Amazon Glacier is a low-cost storage service designed to store data that is infrequently accessed and service that is mainly used for data archiving and long-term backup. Amazon Glacier retrieval jobs typically complete in 3 to 5 hours. Just like S3, Glacier is extremely secure and durable and provides the same security and durability as S3. Amazon Glacier enables customers to offload the administrative burdens of operating and scaling storage to AWS so that they don’t have to worry about capacity planning, hardware provisioning, data replication, hardware failure detection and repair, or time-consuming hardware migrations.

  • Amazon Glacier is designed for use with other Amazon web services.
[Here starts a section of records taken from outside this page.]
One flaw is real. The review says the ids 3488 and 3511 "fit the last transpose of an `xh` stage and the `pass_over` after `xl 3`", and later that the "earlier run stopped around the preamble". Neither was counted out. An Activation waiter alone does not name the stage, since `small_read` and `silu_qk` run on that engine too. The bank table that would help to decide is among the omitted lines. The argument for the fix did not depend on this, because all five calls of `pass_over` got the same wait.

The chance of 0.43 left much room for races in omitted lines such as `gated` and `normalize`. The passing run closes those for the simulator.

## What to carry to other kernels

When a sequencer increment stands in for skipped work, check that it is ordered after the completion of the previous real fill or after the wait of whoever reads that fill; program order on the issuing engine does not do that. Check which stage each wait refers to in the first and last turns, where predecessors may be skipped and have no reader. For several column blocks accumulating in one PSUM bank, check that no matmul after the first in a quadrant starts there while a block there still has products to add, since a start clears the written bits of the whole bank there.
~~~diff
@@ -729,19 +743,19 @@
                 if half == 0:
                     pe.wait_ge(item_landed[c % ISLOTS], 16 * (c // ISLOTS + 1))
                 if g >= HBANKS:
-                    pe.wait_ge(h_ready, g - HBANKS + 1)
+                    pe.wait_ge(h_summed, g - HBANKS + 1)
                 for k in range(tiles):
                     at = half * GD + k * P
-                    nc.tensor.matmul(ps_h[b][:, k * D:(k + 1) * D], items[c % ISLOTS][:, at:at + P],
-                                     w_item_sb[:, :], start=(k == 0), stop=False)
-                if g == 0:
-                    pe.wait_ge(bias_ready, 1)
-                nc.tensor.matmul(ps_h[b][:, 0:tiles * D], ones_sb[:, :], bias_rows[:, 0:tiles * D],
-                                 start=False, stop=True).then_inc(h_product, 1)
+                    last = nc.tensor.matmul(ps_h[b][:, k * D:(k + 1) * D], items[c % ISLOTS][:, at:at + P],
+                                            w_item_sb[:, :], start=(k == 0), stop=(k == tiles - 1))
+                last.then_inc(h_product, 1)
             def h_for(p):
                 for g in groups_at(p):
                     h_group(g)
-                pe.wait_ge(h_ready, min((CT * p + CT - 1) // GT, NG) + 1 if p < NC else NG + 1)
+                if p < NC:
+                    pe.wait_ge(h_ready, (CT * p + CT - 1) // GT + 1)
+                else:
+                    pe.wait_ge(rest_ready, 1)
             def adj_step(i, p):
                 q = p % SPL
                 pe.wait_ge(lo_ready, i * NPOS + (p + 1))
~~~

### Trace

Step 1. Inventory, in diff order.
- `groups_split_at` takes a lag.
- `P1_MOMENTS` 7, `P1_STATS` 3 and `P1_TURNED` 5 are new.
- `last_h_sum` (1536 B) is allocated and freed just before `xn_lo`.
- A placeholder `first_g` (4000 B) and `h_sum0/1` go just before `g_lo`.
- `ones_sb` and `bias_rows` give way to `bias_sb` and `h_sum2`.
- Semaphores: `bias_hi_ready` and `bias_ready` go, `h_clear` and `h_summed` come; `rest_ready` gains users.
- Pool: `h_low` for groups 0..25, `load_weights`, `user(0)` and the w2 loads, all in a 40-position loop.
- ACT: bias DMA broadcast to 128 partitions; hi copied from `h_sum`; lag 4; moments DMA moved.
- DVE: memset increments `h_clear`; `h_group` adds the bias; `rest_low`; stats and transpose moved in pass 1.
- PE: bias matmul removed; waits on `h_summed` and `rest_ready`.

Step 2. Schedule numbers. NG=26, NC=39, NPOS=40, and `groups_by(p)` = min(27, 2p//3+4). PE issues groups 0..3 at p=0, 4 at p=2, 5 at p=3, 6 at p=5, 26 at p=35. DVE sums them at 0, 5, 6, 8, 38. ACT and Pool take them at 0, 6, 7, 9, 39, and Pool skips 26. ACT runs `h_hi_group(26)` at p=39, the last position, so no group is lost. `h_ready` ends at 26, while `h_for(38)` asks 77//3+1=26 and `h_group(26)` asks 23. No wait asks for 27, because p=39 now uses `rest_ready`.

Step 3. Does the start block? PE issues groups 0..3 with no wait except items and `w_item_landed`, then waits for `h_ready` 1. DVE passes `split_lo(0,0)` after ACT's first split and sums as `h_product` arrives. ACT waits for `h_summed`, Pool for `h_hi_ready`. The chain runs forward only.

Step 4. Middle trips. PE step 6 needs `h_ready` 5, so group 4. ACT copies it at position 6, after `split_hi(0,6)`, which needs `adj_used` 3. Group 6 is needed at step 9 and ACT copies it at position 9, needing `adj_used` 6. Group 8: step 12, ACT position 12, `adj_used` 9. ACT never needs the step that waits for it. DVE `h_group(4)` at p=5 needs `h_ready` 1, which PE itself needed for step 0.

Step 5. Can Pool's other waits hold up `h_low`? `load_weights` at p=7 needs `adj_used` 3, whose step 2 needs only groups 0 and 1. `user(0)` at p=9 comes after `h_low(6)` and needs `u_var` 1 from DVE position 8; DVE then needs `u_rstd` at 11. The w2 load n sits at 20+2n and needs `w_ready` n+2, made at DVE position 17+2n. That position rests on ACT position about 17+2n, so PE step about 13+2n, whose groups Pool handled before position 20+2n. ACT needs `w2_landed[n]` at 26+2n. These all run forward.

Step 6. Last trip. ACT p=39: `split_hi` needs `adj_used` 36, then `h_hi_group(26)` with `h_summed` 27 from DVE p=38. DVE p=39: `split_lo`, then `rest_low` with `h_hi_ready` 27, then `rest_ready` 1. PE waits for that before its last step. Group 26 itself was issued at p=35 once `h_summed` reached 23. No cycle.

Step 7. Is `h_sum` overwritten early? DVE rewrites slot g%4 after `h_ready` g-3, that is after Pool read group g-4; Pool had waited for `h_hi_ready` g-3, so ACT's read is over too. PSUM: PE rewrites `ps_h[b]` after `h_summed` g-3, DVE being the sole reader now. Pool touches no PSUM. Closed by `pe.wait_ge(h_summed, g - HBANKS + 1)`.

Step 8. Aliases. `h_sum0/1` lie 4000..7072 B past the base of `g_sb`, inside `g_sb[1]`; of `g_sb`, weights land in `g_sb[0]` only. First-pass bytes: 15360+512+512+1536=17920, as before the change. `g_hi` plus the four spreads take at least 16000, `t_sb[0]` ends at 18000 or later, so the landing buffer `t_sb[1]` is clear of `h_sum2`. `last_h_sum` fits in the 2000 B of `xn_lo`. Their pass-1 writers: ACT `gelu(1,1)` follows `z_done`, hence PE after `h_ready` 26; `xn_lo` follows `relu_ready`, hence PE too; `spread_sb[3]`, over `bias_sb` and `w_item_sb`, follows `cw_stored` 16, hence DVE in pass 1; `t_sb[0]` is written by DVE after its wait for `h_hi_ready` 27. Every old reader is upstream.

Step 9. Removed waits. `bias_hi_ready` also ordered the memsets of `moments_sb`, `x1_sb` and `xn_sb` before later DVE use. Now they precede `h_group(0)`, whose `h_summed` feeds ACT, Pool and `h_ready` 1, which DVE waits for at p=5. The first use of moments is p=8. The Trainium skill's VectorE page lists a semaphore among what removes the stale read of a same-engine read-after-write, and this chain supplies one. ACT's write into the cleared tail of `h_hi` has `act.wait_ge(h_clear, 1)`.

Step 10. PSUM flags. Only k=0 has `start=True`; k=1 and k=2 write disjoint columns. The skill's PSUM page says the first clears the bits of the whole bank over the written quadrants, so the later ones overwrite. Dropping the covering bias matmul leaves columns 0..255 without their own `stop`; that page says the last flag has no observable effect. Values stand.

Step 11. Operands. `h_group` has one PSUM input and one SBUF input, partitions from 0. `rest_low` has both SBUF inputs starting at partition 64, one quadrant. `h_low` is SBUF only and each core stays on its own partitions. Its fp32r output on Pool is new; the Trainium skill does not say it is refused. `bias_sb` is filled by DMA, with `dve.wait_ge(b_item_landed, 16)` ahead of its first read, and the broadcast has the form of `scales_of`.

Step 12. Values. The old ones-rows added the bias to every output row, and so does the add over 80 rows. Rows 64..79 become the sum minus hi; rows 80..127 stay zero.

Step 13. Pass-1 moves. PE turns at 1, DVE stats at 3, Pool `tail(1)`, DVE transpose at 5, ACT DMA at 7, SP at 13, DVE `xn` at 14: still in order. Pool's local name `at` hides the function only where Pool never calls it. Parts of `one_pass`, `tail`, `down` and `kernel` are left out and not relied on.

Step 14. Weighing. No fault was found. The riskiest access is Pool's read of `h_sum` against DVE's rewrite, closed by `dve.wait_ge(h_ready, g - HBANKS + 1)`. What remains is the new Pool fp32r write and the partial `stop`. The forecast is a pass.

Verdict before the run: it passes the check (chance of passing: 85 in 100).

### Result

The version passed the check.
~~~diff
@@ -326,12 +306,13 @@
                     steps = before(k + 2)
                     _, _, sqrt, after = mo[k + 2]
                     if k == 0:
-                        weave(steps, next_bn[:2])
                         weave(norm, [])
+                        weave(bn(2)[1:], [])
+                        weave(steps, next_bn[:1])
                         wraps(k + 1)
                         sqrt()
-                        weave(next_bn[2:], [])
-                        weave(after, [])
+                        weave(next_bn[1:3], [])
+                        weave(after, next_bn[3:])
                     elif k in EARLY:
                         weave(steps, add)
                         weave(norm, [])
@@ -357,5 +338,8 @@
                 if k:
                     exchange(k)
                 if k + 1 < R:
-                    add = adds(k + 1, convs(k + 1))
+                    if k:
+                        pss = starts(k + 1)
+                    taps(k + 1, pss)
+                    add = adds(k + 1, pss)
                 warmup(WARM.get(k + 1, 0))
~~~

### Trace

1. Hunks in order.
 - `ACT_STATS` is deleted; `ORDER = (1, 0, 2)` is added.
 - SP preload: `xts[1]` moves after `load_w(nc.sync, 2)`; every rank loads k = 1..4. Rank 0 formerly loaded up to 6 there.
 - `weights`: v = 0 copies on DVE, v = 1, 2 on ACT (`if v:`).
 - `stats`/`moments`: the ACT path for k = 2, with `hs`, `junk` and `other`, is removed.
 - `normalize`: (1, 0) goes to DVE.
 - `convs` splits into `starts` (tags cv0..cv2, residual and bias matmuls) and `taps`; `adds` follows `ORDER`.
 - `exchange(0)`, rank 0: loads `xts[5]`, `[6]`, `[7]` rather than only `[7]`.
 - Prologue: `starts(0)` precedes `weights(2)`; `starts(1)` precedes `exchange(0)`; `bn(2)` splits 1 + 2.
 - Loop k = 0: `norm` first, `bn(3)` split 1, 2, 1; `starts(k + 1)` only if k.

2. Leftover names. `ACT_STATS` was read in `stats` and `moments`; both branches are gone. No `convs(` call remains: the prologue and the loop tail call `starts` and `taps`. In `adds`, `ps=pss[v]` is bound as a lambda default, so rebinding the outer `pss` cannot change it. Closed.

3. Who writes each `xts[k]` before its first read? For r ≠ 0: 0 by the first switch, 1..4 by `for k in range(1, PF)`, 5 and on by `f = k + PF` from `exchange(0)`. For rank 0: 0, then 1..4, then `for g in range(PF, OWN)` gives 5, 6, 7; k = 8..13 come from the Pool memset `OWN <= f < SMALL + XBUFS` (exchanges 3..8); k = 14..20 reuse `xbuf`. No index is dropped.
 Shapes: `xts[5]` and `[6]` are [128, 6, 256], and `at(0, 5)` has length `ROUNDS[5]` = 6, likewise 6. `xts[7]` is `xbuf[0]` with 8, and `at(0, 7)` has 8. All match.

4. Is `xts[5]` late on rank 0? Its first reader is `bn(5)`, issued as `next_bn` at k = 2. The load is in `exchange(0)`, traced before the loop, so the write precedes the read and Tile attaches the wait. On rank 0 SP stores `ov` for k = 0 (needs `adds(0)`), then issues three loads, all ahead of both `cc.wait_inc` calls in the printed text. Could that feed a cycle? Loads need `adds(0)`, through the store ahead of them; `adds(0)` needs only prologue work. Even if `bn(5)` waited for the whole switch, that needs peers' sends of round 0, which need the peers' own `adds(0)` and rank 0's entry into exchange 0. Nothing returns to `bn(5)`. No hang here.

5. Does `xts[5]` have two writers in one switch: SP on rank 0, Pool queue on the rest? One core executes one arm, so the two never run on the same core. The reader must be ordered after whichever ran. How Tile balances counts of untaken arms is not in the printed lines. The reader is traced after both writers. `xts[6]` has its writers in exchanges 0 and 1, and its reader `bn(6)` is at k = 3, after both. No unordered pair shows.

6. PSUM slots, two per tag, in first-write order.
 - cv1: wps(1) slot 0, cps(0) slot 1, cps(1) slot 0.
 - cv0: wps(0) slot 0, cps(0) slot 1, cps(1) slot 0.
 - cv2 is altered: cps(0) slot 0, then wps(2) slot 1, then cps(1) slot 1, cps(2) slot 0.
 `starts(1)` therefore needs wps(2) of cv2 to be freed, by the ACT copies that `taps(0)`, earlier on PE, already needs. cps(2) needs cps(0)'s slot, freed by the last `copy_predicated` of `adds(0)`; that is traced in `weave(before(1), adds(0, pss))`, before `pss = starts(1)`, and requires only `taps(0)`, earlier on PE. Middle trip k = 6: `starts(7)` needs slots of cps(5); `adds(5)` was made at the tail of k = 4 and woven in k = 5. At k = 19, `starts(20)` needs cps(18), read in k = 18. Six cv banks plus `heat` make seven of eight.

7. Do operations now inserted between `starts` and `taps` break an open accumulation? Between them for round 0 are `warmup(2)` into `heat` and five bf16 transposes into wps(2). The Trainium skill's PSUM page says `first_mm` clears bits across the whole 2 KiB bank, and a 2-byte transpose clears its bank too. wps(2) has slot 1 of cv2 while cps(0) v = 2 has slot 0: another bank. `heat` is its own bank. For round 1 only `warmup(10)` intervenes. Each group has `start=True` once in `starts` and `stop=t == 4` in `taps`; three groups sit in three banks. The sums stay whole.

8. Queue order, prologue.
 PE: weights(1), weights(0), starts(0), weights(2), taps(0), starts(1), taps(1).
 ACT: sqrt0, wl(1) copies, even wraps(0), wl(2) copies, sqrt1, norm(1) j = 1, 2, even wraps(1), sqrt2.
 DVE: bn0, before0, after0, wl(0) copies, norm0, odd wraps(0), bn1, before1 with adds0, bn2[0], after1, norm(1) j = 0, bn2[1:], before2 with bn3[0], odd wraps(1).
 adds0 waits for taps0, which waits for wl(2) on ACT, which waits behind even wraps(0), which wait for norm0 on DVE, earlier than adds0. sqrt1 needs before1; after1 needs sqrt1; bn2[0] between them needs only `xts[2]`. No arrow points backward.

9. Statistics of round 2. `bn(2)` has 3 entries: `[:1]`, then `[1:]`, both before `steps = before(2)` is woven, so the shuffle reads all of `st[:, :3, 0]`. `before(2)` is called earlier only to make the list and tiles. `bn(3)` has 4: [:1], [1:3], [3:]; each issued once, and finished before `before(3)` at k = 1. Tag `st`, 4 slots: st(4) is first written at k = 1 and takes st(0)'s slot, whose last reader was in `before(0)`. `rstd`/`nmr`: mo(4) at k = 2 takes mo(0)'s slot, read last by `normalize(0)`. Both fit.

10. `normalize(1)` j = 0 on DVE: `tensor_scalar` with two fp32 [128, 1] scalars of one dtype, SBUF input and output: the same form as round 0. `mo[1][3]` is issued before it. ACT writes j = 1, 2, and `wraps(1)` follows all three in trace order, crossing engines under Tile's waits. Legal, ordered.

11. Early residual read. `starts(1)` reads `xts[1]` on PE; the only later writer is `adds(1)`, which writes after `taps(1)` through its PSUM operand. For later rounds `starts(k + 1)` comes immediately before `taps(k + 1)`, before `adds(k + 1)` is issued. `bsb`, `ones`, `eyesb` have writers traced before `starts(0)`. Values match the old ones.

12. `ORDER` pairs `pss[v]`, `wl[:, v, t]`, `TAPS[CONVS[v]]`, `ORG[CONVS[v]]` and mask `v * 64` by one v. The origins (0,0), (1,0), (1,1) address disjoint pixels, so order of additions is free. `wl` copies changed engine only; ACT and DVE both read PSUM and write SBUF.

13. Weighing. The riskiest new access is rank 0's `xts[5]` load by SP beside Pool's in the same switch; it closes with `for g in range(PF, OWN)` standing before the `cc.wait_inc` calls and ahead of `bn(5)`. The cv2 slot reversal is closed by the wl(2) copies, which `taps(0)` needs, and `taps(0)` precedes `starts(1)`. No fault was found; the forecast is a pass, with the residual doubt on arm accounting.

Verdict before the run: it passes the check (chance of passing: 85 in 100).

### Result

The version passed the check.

You can seamlessly move data between Amazon Glacier and Amazon S3 using S3 data life-cycle policies.
  • Customers can use Amazon Glacier in such a way that, they can archiving offsite enterprise information, media assets, and research and scientific data, and also performing digital preservation and magnetic tape replacement.

Amazon Glacier is designed to provide average annual durability of 99.999999999 percent (11 nines) for an archive. The service redundantly stores data in multiple facilities and on multiple devices within each facility. To increase durability, Amazon Glacier synchronously stores customers data across multiple facilities before returning SUCCESS on uploading an archive.

Amazon Glacier scales to meet growing and often unpredictable storage requirements. A single archive is limited to 40 TB in size, but there is no limit to the total amount of data that customers can store in the service. Whether the customer want to store petabytes or gigabytes, Amazon Glacier automatically scales their storage up or down as needed seamlessly.

Amazon Glacier uses server-side encryption to encrypt all data at rest. Amazon Glacier handles key management and key protection for its clients by using one of the strongest block ciphers available, 256-bit Advanced Encryption Standard (AES256). Clients who want to manage their own keys can encrypt data prior to uploading it.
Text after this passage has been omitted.